I recently learned that I’ve spent a large portion of my life being afraid. Afraid of what specifically? Almost everything. It may sound crazy, especially to people who know me well/best…as they often think I’m fearless and strong. While I now recognize both those components are characteristics of my fierce inner/adaptive child self…I can admit finally that as an adult, fear was puppeteering much of my life. It was dictating so much of my story, that the air was becoming dangerously thin. It’s been exhausting, in a way that I had normalized. It’s been disconnecting in a way I’m no longer willing to accept for myself; keeping me separate. I’m no longer afraid to admit I believe in monsters…nor that the scariest ones have been my own.

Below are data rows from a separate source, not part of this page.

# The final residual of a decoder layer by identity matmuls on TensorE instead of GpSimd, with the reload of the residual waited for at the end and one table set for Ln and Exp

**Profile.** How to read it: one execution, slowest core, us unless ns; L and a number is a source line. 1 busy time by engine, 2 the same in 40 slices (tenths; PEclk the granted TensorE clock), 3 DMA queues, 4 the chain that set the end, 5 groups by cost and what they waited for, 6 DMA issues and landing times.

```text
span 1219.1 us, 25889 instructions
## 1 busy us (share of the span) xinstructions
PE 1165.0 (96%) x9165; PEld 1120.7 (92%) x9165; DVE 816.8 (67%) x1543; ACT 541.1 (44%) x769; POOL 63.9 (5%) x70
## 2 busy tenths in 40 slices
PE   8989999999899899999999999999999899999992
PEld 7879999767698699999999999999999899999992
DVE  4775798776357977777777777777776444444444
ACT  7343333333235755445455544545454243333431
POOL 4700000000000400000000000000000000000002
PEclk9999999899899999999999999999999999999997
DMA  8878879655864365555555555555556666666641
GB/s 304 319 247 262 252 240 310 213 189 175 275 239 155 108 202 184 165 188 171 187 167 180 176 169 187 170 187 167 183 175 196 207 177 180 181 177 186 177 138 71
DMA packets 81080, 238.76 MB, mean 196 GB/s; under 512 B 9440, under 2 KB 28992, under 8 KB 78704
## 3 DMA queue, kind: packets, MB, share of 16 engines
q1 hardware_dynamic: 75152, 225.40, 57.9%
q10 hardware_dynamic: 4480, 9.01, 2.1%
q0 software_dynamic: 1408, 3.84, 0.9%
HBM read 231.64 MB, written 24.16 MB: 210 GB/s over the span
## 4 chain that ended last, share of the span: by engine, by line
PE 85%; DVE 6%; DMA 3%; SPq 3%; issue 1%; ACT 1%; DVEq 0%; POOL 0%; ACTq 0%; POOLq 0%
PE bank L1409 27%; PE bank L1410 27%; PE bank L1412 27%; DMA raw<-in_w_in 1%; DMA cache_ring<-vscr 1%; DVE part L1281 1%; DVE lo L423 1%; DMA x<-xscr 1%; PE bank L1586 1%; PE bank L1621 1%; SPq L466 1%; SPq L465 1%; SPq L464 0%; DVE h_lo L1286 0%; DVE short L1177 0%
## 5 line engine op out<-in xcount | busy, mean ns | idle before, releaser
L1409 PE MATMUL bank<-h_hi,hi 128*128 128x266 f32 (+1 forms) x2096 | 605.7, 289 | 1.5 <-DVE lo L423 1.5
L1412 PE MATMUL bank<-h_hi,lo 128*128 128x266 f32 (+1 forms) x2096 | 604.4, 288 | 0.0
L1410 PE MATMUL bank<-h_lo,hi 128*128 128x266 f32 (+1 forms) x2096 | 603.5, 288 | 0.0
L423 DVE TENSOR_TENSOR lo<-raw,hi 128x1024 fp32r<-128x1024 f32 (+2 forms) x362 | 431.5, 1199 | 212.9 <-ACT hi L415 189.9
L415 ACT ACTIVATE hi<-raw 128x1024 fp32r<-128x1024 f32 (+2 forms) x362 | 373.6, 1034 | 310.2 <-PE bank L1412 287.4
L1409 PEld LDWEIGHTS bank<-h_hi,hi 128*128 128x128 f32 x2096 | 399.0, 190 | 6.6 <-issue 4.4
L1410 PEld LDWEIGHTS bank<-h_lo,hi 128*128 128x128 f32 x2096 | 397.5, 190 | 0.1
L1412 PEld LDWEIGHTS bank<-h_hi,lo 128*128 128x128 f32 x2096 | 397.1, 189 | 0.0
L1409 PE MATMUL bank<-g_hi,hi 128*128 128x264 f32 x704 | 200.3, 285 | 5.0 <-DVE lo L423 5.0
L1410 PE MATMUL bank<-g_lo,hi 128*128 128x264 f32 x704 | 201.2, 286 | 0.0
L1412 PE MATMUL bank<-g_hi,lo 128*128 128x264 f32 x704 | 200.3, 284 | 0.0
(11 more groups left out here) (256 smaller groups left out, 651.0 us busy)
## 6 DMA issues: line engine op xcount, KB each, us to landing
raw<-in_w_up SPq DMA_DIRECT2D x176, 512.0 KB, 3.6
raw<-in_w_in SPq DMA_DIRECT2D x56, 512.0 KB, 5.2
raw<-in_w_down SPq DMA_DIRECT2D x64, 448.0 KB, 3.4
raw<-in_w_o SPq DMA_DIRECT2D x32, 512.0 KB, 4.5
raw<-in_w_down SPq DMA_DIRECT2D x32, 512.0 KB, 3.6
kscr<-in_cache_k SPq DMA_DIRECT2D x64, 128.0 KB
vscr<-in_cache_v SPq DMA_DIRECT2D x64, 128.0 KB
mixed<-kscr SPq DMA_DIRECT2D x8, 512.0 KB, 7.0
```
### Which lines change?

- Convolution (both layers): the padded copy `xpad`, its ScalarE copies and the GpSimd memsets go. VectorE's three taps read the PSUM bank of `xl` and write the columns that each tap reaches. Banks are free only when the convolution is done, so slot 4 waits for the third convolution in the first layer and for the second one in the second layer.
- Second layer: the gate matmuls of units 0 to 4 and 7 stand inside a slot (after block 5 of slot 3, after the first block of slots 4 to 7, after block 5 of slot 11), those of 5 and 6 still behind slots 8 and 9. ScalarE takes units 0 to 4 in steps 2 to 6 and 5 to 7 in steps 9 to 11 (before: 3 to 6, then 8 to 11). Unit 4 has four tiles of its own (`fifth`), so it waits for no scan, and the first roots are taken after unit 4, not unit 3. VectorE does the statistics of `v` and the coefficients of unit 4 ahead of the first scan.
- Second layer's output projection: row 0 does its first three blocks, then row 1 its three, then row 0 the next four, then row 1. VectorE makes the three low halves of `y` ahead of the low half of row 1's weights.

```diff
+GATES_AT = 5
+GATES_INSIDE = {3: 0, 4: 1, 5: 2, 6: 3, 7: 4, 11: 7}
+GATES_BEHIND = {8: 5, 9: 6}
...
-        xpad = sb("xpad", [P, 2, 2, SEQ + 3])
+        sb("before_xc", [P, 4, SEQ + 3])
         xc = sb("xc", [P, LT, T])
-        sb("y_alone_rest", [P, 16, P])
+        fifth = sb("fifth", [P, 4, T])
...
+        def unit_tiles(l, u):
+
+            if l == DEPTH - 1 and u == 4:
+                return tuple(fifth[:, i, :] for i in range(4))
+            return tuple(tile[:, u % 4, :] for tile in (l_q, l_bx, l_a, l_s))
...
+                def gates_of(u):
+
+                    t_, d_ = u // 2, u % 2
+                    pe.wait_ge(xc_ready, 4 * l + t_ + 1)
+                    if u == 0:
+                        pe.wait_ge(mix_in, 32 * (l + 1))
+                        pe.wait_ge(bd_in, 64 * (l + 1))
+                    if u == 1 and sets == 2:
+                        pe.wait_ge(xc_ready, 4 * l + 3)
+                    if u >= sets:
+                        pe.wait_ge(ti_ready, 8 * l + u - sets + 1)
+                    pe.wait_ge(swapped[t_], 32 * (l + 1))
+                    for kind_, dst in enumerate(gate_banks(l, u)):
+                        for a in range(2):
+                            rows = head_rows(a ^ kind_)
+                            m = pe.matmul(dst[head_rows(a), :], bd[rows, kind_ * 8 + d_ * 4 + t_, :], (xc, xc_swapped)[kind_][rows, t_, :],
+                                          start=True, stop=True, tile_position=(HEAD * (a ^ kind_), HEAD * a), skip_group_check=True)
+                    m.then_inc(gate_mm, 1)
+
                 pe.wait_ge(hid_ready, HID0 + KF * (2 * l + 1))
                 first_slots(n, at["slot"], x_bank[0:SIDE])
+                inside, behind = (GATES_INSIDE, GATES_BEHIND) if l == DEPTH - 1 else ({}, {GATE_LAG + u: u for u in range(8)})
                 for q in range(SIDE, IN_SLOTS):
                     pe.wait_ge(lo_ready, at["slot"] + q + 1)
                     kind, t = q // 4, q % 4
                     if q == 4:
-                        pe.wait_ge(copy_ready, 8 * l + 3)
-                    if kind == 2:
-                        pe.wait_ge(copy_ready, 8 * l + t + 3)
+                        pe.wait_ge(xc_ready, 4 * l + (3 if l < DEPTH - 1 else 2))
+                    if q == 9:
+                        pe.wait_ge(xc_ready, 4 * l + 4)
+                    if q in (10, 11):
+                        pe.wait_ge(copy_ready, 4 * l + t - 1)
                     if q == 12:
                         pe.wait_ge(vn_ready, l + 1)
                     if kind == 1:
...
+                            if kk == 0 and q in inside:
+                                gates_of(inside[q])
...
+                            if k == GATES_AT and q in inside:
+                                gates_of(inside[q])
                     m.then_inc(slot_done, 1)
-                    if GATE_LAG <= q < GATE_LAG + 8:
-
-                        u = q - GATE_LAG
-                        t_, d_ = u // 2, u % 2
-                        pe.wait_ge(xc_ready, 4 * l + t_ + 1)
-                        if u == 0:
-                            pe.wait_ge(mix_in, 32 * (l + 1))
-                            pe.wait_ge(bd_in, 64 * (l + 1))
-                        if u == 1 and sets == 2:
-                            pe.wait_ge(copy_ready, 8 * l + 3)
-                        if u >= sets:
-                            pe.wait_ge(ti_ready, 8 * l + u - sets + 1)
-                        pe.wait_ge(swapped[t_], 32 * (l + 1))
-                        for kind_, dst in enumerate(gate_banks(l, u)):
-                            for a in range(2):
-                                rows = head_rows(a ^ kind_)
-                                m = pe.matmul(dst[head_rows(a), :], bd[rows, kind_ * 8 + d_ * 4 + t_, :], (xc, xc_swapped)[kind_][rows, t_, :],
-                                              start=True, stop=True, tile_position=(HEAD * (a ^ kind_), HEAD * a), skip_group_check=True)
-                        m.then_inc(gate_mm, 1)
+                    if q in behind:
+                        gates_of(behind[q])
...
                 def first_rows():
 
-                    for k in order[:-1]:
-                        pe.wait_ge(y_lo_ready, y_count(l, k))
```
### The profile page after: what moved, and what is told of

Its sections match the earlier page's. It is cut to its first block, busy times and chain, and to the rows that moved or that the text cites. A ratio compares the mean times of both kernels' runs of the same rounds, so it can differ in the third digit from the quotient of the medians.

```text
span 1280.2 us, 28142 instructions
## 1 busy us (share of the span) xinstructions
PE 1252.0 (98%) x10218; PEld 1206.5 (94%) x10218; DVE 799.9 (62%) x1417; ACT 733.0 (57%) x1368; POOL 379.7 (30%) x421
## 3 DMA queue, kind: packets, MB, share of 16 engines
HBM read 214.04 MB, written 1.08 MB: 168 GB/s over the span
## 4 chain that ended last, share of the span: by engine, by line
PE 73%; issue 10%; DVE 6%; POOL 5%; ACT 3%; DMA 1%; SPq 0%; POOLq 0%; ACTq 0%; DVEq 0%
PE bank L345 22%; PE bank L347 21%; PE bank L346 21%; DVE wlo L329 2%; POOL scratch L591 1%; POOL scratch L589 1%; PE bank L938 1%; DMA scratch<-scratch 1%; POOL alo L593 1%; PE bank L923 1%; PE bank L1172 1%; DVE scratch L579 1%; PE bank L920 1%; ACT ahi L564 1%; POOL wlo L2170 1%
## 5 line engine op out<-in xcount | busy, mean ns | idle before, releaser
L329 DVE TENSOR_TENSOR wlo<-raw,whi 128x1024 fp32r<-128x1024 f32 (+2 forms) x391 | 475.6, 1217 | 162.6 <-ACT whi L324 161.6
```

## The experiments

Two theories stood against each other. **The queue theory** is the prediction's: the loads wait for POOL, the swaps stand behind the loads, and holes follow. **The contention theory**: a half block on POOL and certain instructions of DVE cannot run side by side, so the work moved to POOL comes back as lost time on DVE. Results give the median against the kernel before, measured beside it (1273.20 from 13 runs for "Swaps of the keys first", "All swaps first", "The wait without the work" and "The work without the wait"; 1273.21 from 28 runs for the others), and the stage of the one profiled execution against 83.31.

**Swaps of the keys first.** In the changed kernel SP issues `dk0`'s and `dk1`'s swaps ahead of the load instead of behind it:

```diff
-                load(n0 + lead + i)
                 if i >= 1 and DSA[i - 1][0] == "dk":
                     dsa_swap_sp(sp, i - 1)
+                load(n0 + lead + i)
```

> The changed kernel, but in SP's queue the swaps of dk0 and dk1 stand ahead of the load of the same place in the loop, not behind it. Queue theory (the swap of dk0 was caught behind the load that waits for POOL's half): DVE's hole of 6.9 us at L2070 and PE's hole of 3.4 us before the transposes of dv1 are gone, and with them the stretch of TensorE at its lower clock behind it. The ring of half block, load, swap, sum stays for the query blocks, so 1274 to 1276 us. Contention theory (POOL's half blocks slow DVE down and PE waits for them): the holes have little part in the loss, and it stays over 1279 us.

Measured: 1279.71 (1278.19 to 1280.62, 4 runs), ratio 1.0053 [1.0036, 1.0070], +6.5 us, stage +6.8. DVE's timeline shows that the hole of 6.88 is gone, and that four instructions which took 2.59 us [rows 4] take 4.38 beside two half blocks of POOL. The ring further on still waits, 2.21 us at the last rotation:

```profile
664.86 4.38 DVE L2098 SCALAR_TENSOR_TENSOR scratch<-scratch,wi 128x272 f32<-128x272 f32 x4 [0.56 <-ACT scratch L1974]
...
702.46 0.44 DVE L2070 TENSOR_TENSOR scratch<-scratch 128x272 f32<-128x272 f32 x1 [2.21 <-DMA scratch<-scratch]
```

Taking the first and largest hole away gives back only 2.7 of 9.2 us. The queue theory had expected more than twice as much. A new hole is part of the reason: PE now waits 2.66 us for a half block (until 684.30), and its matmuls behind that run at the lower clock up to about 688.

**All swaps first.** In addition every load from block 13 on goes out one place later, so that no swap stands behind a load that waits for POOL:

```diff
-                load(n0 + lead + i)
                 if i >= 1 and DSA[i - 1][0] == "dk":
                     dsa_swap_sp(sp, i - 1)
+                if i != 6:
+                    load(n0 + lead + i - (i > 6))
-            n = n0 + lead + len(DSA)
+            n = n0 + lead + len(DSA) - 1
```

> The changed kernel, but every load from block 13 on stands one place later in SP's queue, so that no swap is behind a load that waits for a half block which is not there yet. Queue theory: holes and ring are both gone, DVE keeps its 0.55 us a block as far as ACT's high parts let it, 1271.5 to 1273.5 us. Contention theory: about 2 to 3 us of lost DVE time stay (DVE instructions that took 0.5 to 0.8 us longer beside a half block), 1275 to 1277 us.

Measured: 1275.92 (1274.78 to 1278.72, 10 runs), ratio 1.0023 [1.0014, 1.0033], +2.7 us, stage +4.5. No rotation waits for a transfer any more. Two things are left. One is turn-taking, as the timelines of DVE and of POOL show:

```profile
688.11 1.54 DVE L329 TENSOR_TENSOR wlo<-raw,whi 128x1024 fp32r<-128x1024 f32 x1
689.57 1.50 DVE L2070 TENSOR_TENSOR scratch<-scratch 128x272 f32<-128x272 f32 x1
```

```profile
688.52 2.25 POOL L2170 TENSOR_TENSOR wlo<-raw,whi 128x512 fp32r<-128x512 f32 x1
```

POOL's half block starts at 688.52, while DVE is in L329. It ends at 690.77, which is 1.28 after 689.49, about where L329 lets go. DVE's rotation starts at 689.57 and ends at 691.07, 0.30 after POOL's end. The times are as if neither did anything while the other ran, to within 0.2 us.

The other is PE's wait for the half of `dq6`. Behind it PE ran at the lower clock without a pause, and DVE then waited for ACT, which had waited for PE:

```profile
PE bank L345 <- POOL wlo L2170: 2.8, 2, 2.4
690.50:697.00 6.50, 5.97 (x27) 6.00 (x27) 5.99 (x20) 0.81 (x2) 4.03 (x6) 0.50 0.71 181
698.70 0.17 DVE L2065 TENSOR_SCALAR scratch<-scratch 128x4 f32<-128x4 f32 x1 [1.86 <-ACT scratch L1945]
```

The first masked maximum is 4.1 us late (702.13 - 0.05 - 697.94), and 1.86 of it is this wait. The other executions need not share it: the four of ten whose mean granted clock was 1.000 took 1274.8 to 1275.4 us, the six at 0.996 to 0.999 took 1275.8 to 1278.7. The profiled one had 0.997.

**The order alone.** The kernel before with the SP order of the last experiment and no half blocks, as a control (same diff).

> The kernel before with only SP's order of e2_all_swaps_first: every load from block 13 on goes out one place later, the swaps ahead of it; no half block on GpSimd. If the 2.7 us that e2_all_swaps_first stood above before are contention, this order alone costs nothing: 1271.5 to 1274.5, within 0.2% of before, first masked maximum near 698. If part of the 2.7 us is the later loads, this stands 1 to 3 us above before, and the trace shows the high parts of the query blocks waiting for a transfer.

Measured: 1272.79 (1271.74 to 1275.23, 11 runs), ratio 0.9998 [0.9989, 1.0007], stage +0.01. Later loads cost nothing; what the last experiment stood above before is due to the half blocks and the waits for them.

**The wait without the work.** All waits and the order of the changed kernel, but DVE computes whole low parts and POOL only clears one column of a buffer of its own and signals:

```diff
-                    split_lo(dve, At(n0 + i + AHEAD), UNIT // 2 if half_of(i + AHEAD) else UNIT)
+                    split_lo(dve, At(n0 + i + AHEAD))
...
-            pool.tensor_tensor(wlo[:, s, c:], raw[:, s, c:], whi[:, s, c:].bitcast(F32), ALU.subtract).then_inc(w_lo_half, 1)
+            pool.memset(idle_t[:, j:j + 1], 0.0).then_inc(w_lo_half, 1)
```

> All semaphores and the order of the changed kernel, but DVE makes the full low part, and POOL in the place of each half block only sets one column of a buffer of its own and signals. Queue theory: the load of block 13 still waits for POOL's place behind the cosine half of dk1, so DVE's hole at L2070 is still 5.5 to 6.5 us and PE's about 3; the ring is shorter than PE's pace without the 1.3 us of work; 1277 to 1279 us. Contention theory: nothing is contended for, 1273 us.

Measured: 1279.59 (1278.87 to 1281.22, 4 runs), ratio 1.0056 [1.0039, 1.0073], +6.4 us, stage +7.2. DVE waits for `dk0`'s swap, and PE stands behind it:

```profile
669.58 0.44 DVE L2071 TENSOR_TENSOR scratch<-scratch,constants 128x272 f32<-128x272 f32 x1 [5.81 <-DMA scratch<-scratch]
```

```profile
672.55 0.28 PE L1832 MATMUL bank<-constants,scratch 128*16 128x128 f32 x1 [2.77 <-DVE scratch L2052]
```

It’s a humbling thing to face yourself…has for me, felt even terrifying. Only what I learned was the act of doing so, was the first step to becoming free. I’m not afraid anymore. Instead, I introduced myself again to the monsters I’d stuffed in the closet of my memories. I’ve asked them to leave, and realized that although I let them take up residence inside of me…some weren’t ever even mine-they just knew how big of a closet I had & that I always made space for them.
My soul felt a peace as I evicted, one by one, the fears and monsters I’d padlocked inside myself as a child. I inhaled more deeply than I ever physically could before. I exhale, and a smile of gratitude and freedom literally falls out of me. For the first time, I am free from the fear that I exchanged for life. I am deeply grateful today, and give myself grace for the lifetime I’ve spent accepting the monsters of my fear over faith, love, grace…and living.